Одним из существенных факторов жизни общества к концу 80-х годов является его резкая, все возраставшая политизация. Политика пронизала собой буквально все. Не только общественную, профессионально-трудовую, но даже частную, личную жизнь человека.
Особое место заняли печать, радио, телевидение, обрушив потоки сведений, документов, а затем и их интерпретаций, до того неизвестных массовому читателю и зрителю. С публицистикой не могли конкурировать другие источники информации, в том числе и литература. Газетно-журнальный бум сменился телевизионным, достигшим апогея, когда началась трансляция заседаний съездов народных депутатов, сессий советов разных уровней. Зрители получили возможность наблюдать политическую драму жизни, творимую самими людьми. Законам массового зрелища подчиняются и зрители, и их участники. Экран телевизора зачастую становится весьма условной границей, разделяющей тех и других. Все это во многом напоминает атмосферу массовых зрелищ и театральных празднеств «ситуаций начала времен»: периода революции и гражданской войны. Политические страсти, свидетельствующие об усиливающемся расколе гражданского общества, продолжают довлеть над миром идей и разумных политических действий. Разброс мнений настолько велик и настолько подчинен эмоциям, что о беспристрастном, объективном взгляде художника нельзя и говорить.

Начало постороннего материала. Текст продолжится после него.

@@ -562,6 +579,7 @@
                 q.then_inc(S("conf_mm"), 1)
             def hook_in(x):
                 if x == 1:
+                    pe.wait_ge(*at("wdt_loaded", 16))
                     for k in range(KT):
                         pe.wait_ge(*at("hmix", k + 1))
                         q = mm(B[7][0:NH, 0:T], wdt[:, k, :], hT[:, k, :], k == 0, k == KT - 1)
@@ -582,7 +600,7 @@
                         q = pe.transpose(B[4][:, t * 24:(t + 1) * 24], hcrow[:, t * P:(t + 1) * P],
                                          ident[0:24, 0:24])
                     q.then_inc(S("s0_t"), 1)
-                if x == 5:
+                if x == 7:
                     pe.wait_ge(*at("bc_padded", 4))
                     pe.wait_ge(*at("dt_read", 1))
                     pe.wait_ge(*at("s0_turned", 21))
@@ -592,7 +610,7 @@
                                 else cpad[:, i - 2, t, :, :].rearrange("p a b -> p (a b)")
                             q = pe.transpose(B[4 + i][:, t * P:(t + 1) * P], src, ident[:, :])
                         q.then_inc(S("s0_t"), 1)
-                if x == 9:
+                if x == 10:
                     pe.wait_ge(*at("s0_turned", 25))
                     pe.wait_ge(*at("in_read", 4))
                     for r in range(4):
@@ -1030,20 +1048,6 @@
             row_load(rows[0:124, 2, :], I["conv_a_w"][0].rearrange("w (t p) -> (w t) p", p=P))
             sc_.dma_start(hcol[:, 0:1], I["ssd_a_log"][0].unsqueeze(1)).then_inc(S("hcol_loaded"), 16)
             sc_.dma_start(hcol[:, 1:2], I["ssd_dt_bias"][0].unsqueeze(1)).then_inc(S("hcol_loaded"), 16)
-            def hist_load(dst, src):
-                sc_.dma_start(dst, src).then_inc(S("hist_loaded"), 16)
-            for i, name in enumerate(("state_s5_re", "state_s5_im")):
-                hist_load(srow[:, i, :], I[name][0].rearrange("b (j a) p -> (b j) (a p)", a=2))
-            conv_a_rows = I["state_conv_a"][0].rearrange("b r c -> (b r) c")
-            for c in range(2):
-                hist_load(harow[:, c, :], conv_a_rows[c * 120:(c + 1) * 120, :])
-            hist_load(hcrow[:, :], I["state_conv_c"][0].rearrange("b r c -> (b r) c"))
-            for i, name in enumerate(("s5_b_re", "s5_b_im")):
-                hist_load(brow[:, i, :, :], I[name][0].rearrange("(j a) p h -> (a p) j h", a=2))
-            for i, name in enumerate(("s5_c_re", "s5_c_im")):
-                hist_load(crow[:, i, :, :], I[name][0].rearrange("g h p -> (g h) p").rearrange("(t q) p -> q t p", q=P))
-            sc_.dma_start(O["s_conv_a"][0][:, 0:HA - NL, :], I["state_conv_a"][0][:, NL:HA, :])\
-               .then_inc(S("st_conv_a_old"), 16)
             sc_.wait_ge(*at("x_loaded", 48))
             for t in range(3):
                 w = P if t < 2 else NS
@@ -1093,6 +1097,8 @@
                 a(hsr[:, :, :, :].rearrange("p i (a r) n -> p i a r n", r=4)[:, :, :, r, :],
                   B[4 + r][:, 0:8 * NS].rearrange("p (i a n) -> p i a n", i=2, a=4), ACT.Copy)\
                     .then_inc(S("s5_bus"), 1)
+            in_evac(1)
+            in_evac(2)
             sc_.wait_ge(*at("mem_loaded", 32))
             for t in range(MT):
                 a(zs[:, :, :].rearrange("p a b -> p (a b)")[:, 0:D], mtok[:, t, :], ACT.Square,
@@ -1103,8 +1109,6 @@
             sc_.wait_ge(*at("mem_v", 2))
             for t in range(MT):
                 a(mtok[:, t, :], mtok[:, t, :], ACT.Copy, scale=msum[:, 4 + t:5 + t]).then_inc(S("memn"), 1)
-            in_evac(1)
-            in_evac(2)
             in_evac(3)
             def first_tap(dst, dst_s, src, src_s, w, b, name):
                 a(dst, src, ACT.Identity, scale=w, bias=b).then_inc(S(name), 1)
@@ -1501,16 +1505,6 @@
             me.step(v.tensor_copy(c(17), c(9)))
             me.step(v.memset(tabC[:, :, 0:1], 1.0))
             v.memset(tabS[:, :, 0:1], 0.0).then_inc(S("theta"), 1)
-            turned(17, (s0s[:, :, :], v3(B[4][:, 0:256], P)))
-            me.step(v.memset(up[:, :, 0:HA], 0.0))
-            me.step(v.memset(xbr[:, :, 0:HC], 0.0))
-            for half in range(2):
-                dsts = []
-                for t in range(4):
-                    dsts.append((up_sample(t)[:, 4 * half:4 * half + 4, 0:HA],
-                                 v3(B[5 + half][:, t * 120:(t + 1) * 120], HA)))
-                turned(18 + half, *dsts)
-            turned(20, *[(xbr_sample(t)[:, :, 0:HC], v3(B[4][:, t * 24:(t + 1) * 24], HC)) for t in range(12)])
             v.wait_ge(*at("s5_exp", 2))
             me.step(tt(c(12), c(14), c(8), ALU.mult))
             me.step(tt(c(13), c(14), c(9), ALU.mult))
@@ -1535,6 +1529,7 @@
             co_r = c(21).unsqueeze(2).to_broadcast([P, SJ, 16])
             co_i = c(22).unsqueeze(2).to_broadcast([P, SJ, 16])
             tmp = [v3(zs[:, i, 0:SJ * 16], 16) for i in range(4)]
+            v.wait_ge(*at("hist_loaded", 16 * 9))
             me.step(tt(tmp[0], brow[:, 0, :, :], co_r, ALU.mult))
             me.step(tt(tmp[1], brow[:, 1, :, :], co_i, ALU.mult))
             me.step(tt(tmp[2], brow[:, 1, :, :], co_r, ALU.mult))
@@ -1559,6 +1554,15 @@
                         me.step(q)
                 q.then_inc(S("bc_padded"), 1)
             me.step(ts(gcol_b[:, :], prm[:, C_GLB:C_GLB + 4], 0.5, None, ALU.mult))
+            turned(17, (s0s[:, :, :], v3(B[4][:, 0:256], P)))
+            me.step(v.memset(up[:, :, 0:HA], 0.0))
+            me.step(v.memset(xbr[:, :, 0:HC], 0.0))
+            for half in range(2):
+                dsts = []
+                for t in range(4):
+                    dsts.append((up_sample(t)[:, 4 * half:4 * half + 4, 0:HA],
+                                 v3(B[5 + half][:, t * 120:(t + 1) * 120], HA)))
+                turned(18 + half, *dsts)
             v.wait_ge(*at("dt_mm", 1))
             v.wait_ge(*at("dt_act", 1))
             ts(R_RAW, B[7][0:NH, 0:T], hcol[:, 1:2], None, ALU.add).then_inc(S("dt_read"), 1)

Вместе с тем театр, еще надавно активно обращавшийся к политическим пьесам, внезапно прозревает, объявляет себя хранителем классики, ориентированной на общечеловеческие ценности. Невостребованная театром политическая драматургия уходит в тень, следствием чего является прежде всего уменьшение числа конъюнктурных произведений. Что же касается переориентации всех сторон нашего общества, в том числе его искусства и литературы на общечеловеческие ценности, то, как известно, политическая драма не чужда этим проблемам, что подтверждается произведениями М. Булгакова, В. Набокова, Л. Леонова, Б. Брехта.

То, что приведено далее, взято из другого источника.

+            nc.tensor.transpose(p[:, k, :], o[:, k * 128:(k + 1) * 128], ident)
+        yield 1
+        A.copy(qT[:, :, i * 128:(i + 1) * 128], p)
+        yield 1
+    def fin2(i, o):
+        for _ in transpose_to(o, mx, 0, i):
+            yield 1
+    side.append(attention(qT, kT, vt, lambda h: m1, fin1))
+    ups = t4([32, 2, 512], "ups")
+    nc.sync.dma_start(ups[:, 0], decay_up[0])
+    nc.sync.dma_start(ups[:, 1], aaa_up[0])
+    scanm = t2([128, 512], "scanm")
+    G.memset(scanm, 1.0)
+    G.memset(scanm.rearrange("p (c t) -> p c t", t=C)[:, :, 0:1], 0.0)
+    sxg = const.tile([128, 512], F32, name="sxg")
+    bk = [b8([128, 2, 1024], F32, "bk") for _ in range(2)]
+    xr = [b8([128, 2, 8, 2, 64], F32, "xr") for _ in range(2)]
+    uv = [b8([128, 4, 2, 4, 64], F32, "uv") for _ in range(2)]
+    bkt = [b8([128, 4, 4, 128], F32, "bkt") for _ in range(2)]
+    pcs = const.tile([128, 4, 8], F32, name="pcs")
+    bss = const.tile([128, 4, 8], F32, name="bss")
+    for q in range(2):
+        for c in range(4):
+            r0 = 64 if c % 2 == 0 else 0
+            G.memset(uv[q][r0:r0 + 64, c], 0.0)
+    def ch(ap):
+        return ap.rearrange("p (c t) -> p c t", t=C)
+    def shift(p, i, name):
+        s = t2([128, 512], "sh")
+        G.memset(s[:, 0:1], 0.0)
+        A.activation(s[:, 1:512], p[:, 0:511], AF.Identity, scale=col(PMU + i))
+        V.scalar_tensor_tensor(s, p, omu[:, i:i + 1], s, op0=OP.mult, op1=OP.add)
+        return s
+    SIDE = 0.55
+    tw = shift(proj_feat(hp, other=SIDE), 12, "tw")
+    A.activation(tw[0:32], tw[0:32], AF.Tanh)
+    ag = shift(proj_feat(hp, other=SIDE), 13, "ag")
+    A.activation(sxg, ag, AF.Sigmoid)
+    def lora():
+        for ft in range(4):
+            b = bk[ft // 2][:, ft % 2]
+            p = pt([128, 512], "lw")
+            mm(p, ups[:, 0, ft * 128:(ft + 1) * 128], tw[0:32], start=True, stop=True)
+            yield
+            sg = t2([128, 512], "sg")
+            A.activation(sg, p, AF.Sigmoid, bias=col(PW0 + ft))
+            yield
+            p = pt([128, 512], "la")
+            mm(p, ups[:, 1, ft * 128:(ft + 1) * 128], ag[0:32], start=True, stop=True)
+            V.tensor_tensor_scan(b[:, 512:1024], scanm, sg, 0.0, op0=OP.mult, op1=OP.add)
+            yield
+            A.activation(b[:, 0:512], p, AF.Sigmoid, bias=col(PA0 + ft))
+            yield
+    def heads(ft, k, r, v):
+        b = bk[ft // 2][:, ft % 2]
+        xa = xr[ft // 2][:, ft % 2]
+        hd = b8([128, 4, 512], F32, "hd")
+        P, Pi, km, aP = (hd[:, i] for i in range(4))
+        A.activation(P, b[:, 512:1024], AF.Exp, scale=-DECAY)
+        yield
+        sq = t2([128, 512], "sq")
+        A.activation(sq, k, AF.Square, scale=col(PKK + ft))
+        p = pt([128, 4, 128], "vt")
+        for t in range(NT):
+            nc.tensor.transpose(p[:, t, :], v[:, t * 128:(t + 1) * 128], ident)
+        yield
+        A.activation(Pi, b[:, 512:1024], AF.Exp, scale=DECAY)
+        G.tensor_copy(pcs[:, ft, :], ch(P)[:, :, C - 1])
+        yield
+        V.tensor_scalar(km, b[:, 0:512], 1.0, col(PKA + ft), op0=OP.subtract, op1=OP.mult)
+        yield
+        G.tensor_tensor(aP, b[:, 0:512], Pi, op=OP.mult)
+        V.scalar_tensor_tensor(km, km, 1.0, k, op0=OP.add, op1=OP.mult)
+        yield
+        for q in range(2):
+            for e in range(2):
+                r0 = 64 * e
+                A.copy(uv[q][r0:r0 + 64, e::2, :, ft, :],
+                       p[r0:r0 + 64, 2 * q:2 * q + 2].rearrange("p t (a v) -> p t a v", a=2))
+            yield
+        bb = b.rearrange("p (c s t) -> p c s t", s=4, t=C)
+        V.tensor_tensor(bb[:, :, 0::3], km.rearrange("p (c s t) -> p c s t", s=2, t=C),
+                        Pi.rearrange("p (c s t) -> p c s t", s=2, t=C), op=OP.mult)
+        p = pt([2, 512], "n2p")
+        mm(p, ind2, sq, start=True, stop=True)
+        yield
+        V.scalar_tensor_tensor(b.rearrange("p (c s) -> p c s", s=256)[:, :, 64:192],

Идея свободы личности, рассмотренная в различных аспектах философией, этикой, правом, пронизывает все мировое искусство. В политическую драму проблема свободы личности входит вместе с конфликтом, отражающим противостояние личности и тоталитарного государства с его изощренно разработанной системой подавления. Опубликованные за последние годы пьесы свидетельствуют о том, что в политической драме тема тоталитаризма становится ведущей. Она представлена разными направлениями, которые весьма условно можно разграничить и определить как «сталинскую» и тему ГУЛАГа. Сталинская тема пришла в драму и на сцену в пьесах М. Шатрова «Диктатура совести» и «Дальше… дальше… дальше…» и продолжена в пьесах «Вожди» Г. Соловского, «Черный человек, или Я, бедный Coco Джугашвили» В. Коркия, «Иосиф и Надежда» О. Кучкиной. Нельзя здесь не учитывать публикации в 1990 г. известной пьесы П. Вайса «Троцкий в изгнании». Как скоро выяснилось, в советской литературе уже существовали произведения на эти темы, написанные давно, но советский читатель был от их «тлетворного» влияния долго и зорко оберегаем. К нам вернулись романы и пьесы А. Солженицына, проза Ю. Домбровского, В. Гроссмана, пьесы «Колыма» И. Дворецкого, «Надежда Путнина, ее время, ее спутники» И. Малеева, «Анна Ивановна» В. Шаламова, «Брестский мир» М. Шатрова, «Тройка» Ю. Эдлиса и другие, написанные 20 или даже 30 лет назад и только сейчас опубликованные. Большинство из них написаны в традиционных формах (пьеса-хроника, документальная драма, социально-психологическая пьеса). Современное освоение этой темы драматургами неоднозначно, спорно и в художественном, и в содержательном плане. Так, автор пьесы «Вожди» Г. Соловский пытается ввести читателя и зрителя в историю психологического и политического противостояния Сталину Кирова и Орджоникидзе. Трагический по сути материал получает в пьесе неадекватное, упрошенное художественное толкование как очередной факт, подтверждающий коварство Сталина и наивность его окружения. Интересны попытки раскрыть малоизвестные «человеческие» страницы жизни вождей («Иосиф и Надежда» О. Кучкиной). Попытка О. Кучкиной показать внутреннюю драму вождя в связи с трагической судьбой его жены Надежды Аллилуевой оказалась во многом несостоятельной, так как «авторская версия событий» художественно не убедительна.